Between walking the show and holding a small press conference, I booked something like 20 or 30 magazine articles with over a dozen different editors. It averaged out to two or three a month. For the remainder of the year, you could not pick up an industrial trade magazine and not find us somewhere.

Our tiny company was starting to be the mouse that roared. We were all over the place. In a few instances, we got on the front cover.

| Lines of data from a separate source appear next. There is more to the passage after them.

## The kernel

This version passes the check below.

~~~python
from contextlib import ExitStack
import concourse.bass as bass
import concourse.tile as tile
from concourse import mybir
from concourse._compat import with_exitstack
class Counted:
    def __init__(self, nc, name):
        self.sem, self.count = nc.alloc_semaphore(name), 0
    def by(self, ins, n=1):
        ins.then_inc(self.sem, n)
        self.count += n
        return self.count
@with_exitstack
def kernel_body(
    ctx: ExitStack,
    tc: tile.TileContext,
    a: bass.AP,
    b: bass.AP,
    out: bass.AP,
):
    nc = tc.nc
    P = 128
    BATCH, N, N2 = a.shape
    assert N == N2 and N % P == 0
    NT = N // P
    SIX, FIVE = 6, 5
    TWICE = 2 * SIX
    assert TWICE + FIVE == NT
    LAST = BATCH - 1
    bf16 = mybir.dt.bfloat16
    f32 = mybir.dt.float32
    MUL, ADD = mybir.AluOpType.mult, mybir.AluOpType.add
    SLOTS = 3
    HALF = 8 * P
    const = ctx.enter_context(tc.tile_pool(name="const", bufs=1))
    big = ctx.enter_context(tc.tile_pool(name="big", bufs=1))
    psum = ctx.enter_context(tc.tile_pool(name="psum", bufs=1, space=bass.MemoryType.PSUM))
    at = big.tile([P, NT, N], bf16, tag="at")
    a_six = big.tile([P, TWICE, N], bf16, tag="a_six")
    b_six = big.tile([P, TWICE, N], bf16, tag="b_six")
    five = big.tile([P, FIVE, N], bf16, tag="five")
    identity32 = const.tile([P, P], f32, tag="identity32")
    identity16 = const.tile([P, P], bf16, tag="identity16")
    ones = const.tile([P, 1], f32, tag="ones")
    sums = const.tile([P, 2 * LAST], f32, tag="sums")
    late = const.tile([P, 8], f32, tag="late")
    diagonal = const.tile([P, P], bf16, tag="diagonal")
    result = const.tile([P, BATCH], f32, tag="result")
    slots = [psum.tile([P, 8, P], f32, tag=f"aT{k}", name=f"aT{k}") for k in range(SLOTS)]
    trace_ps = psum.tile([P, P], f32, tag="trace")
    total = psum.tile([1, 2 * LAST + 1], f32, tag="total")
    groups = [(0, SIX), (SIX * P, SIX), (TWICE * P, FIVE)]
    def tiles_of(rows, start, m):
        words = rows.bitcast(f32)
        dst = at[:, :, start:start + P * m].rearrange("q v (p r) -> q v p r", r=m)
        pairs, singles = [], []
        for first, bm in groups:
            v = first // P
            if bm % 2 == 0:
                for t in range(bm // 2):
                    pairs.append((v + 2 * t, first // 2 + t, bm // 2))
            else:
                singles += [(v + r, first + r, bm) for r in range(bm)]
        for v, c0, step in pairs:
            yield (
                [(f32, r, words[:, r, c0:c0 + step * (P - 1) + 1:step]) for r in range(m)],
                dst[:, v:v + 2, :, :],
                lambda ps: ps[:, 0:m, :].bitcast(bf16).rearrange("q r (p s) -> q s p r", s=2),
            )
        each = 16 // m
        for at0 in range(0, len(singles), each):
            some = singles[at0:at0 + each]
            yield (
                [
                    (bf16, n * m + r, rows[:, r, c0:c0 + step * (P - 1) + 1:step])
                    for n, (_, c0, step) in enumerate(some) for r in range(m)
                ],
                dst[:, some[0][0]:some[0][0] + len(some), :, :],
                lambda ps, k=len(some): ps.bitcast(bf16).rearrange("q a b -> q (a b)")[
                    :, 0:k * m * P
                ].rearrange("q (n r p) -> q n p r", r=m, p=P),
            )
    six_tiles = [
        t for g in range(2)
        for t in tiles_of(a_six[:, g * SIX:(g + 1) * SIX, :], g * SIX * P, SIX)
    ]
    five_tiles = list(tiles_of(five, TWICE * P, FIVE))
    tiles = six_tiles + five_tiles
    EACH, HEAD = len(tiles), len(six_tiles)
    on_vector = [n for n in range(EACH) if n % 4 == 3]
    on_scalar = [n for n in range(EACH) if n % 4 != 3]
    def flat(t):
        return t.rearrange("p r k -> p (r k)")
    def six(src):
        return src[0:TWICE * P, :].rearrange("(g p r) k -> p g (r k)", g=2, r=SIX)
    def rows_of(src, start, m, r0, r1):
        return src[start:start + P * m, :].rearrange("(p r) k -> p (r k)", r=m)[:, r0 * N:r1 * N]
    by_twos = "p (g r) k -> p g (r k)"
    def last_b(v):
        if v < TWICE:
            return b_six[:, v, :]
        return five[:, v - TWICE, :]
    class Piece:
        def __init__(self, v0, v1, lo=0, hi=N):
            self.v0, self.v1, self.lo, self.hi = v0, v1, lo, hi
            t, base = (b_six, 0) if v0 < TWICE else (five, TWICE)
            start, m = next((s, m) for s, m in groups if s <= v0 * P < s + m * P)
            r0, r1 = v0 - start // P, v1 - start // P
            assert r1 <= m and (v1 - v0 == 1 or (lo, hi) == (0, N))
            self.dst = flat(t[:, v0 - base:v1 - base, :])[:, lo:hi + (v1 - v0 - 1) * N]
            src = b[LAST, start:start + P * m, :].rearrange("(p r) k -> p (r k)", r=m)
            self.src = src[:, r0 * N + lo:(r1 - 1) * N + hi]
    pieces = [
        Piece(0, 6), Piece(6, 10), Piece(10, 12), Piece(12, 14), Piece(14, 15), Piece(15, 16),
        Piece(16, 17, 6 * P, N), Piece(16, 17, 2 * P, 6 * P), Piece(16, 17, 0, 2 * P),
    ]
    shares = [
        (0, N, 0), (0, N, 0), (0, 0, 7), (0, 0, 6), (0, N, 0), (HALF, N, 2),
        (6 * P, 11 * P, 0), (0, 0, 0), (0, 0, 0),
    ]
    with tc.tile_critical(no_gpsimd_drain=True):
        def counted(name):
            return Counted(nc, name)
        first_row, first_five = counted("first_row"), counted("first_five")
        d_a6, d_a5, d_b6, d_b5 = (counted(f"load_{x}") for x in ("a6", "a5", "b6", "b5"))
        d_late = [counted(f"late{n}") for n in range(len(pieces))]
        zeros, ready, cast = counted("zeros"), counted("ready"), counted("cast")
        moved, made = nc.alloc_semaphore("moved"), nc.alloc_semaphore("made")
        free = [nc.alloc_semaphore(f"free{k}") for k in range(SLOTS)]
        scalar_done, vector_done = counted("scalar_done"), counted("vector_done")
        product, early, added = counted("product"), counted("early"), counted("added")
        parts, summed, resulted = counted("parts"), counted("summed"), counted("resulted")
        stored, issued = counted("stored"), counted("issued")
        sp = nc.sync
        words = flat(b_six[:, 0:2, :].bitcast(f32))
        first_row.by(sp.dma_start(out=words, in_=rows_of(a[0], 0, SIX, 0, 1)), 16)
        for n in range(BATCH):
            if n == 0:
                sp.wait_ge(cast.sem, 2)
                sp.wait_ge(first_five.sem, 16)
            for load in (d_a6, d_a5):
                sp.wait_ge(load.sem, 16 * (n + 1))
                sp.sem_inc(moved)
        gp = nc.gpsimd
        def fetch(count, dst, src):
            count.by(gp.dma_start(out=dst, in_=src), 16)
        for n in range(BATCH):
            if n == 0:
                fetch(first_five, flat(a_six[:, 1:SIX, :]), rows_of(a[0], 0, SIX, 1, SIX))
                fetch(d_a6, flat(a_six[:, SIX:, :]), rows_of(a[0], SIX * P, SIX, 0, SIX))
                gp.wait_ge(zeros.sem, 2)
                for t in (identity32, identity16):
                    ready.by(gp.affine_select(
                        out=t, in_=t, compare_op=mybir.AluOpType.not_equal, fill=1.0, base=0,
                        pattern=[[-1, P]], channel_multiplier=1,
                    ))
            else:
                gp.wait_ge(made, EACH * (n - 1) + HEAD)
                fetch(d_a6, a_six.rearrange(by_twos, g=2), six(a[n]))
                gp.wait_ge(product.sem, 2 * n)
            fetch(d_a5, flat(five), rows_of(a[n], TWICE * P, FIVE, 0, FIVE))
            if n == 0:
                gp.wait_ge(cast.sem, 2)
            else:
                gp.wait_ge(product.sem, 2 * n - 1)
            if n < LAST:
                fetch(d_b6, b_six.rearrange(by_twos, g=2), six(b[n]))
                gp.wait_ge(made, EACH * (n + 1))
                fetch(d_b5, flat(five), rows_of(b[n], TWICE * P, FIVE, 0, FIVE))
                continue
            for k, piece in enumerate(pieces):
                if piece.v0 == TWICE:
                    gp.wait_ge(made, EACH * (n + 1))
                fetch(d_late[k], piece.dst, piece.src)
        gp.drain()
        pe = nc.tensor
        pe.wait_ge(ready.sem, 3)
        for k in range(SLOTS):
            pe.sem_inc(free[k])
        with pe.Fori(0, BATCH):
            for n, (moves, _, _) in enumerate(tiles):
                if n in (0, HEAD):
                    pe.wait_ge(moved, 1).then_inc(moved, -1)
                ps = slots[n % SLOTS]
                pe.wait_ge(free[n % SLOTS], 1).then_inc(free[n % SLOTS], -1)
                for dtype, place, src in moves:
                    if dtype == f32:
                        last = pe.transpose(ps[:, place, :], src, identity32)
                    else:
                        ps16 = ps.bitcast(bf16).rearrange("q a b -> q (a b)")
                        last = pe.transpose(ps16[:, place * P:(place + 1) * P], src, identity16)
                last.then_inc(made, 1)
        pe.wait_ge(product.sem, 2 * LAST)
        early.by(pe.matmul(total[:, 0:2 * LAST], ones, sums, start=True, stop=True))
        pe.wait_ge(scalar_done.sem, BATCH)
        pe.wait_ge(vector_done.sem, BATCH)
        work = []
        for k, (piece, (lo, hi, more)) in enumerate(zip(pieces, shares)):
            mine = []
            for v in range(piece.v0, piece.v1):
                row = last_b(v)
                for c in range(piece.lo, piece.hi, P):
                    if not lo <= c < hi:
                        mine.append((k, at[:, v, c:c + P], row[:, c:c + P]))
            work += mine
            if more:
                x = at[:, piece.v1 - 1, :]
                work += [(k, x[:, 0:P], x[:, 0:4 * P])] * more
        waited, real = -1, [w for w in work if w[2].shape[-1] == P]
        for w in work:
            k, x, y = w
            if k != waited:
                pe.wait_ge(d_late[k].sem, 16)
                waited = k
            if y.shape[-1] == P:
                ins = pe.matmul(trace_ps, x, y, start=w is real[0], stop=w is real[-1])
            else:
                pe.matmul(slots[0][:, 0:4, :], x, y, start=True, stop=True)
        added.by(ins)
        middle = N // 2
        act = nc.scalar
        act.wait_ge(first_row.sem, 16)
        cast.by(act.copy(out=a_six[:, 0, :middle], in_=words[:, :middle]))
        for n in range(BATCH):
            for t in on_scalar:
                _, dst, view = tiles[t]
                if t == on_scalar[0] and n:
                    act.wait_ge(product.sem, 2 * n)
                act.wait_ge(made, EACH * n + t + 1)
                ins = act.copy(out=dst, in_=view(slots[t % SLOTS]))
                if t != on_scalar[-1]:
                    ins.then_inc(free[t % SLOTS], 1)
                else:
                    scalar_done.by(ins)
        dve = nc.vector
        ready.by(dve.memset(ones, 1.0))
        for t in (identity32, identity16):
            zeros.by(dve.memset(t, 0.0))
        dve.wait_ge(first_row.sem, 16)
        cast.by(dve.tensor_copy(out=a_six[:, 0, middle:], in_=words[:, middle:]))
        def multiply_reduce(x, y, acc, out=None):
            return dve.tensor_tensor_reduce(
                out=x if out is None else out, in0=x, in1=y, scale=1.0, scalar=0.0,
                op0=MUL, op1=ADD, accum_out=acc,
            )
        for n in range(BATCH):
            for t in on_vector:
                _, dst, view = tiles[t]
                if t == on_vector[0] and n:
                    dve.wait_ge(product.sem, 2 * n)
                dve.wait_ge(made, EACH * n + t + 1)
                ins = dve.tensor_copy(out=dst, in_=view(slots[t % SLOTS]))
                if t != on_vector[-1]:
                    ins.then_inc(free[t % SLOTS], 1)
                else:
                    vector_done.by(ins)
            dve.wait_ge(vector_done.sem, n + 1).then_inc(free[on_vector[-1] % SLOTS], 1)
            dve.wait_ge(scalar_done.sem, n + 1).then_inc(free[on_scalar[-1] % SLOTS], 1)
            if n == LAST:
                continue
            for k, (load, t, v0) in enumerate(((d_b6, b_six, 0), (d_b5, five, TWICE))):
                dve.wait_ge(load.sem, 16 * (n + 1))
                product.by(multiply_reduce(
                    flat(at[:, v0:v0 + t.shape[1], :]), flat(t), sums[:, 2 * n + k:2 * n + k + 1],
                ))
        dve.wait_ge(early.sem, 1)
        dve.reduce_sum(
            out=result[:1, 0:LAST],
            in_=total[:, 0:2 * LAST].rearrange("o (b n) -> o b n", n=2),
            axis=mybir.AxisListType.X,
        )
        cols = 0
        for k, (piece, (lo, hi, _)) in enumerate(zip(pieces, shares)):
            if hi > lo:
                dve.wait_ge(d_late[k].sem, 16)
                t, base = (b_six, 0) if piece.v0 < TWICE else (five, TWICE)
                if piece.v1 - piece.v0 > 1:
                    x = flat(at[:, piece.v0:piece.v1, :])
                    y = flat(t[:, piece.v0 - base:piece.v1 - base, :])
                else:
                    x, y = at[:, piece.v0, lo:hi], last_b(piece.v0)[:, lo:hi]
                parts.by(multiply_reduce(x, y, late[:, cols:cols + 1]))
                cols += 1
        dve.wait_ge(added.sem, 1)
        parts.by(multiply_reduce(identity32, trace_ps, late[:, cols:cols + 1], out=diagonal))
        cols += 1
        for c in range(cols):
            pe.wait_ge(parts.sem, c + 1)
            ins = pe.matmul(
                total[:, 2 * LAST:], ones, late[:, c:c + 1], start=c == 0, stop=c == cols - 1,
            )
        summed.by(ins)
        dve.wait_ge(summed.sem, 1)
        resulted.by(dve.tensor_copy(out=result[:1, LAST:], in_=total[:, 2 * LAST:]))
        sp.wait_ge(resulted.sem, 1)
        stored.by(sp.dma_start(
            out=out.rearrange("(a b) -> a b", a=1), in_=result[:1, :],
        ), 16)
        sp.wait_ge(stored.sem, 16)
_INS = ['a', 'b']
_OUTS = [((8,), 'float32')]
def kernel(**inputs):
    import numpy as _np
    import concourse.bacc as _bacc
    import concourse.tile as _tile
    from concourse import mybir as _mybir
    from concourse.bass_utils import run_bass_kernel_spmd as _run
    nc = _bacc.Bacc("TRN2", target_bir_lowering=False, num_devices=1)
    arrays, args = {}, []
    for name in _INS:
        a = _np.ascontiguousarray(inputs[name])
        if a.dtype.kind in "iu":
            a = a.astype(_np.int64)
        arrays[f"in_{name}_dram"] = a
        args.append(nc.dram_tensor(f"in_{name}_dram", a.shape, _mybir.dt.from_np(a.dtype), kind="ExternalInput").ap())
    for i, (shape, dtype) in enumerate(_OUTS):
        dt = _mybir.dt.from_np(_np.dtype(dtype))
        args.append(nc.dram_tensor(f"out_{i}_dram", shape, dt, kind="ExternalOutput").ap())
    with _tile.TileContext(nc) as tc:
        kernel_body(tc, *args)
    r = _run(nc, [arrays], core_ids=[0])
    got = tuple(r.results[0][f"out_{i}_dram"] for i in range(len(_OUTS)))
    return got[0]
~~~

Oh, and here’s the kicker: My name was on most of those articles. I was the author. Which made me the expert, as far as all these magazines and editors were concerned.

I’d get phone calls from my friends: “Is this the world-famous Perry?” That was always good for a chuckle, but the fact was, in my teeny tiny corner of the world, I was becoming well known. ISA, the largest publisher in that industry, approached me about writing a book on Industrial Ethernet, which was one of the hottest topics in the business. I knew I’d never make much money from the book (I think I’ve made maybe five grand from the whole thing and it was a TON of work) but it was the very first book out on the subject. It pays to be first.